Keck Interferometer Tutorial

Data Calibration

Update (July 2007): The KI team has investigated and quantified a flux bias in the visibility amplitude (see the flux bias memo for more details). This bias can be corrected using the -fluxBias command line option in wbCalib and nbCalib and we recommend that all KI data be calibrated with this option.

What is data calibration?

After you have obtained your level 1(L1) data, the next step in data analysis is to use your calibrator and target observations to produce calibrated visibilities, or level 2 (L2) data.

The visibility that KI measures on an astronomical object (Vm) is the product of the true object (Vt) visibility and a factor, called the system visibility (Vs), which represents the loss of coherence due to instrumental and atmospheric factors: Vm = Vt * Vs. In order to obtain the true object visibility, the system visibility must be estimated. The system visibility can be estimated using observations of stars of known size, and thus of known true visibility; or more typically using observations of unresolved stars, which have a true visibility of 1.0 and directly provide an estimate of the system visibility (Vm = Vs). Once the system visibility has been estimated, the calibrated or true object visibility is simply obtained as: Vt = Vm/Vs. (Note: the Keck Interferometer data reduction method uses visibility amplitude squared, rather than visibility amplitude, as the basic observable; a distinction with no consequences to the present discussion).

In general the system visibility is an instantaneous quantity, and may depend on other factors such as the object location in the sky (e.g. as the zenith angle increases, the atmospheric effects may become more severe) and the instrument configuration (e.g. integration time). Insuring that target and calibrators can be observed under the same instrument configuration (e.g. have similar magnitudes for the different sub-systems) and are close in the sky, is part of the planning process.
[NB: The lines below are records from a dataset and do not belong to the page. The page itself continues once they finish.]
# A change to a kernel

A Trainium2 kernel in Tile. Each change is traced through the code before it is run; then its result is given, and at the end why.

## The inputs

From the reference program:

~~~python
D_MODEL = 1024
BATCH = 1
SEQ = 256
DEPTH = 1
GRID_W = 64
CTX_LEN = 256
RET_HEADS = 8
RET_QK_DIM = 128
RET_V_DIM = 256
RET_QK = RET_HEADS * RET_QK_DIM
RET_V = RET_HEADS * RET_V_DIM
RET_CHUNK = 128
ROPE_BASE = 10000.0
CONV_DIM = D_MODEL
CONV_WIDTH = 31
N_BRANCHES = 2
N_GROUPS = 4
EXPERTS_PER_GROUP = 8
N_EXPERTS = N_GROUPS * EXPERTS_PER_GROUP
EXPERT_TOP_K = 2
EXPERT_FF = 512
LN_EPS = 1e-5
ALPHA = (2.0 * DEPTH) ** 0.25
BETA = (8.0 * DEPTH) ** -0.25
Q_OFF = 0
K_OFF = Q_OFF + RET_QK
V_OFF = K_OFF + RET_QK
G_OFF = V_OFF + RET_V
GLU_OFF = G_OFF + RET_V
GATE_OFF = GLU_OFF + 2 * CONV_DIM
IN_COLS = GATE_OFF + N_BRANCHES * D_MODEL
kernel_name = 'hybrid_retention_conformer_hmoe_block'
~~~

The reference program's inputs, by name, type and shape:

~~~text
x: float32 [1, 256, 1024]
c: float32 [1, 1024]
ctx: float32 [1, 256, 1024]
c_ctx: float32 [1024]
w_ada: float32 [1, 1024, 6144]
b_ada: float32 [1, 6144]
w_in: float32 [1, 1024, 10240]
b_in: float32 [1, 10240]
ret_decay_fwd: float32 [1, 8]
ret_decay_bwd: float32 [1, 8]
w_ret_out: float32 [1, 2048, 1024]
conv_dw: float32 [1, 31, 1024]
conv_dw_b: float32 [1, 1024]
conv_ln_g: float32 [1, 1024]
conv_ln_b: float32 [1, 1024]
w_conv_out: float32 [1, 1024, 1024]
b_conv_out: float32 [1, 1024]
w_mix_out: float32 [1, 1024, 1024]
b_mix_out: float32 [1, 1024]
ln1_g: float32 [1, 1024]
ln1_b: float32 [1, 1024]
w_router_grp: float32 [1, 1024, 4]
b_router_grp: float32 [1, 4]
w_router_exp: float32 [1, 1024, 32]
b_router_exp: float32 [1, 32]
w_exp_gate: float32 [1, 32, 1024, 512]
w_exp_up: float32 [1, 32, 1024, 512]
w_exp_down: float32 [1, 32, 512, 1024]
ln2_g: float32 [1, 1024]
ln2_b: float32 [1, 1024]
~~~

Insuring that a target observation is bracketed by calibrator observations with a few minutes cycle time, so that a valid estimate of the system visibility can be formed, is the responsibility of the WMKO/NExScI staff executing the schedule.

How to calibrate your data

Your L1 data contains all that is needed to perform the calibration, and a variery of methods can be considered for estimating and applying the system visibility to produce calibrated data.

Although data calibration is not performed at the NExScI, we make available two software packages, wbCalib (for calibration of wide-band data) and nbCalib (for calibration of narrow-band data), which which greatly automate and simplify this process. The Calib packages take as input a L1 data file and a calibration script detailing which objects are targets and which are calibrators, and their estimated sizes, and produces one file of ASCII output containing the calibrated data, plus other very useful ancillary data, such as the spatial frequencies (u and v) corresponding to each calibrated visibility. The Calib packages also have a variety of options which apply corrections for potentially significant effects such as unbalanced fluxes between the two interferometer arms, or optical path jitter. Please refer to the help pages above for details on how to use those programs. Both packages can be downloaded from the NExScI software download page.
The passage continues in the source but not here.